• **Task brief**:
Please copy each line of the records below that includes the word "linear".

Segment Start: Working data

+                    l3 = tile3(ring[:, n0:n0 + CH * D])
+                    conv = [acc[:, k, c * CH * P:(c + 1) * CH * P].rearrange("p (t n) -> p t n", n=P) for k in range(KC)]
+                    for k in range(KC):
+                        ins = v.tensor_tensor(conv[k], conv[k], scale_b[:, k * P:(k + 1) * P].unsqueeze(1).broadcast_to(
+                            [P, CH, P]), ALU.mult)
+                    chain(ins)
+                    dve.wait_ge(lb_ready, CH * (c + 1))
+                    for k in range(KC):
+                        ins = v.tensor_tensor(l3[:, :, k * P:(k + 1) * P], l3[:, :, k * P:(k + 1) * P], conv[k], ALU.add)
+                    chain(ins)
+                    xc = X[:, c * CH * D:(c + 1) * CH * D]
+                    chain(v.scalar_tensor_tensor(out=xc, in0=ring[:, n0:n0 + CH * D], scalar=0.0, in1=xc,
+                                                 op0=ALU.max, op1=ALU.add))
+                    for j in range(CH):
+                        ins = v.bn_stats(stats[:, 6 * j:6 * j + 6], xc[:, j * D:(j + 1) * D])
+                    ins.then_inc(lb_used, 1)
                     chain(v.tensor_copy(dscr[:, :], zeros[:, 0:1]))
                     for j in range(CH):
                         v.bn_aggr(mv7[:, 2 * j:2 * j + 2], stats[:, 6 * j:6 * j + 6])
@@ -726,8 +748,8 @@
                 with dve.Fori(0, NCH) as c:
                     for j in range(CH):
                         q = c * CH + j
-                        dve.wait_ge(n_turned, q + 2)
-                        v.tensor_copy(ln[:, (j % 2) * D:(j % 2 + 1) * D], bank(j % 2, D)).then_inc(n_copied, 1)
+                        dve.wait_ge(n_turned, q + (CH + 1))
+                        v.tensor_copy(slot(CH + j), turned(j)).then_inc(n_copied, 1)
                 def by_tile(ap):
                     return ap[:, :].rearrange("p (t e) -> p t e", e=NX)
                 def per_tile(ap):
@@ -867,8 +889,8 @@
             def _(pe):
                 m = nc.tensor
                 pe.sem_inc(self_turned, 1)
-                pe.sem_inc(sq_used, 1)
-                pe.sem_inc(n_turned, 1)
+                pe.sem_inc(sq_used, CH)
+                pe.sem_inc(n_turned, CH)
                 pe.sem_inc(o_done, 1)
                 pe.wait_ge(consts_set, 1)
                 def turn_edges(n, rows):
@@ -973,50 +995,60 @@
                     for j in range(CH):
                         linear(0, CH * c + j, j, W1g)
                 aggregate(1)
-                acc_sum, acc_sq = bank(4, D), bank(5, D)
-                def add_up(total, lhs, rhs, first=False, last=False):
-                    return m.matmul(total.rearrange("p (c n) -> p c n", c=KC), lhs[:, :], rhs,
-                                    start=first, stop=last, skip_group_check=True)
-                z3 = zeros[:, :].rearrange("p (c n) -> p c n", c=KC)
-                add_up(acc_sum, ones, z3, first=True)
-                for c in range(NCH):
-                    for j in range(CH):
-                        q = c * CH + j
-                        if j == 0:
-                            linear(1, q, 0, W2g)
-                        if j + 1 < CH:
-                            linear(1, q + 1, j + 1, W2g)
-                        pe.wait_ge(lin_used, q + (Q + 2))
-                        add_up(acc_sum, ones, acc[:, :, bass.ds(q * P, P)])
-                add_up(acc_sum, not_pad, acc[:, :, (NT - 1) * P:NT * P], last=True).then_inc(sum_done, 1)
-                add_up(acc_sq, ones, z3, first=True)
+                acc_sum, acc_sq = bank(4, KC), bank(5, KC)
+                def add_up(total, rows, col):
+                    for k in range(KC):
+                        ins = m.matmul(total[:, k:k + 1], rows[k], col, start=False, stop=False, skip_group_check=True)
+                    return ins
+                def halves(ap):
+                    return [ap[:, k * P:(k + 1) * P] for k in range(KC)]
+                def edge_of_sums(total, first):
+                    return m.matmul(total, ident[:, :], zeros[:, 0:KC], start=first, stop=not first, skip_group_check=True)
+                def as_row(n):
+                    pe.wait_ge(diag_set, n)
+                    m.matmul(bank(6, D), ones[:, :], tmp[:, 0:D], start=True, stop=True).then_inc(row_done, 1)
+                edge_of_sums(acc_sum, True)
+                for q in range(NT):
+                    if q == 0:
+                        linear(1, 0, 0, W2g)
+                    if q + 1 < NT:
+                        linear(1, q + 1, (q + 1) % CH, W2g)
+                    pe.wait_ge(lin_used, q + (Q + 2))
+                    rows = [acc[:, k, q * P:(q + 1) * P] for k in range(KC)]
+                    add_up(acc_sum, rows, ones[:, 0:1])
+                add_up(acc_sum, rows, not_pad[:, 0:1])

Segment End: Working data

• **The completed task**:
                         linear(0, CH * c + j, j, W1g)
-                            linear(1, q, 0, W2g)
-                            linear(1, q + 1, j + 1, W2g)
+                        linear(1, 0, 0, W2g)
+                        linear(1, q + 1, (q + 1) % CH, W2g)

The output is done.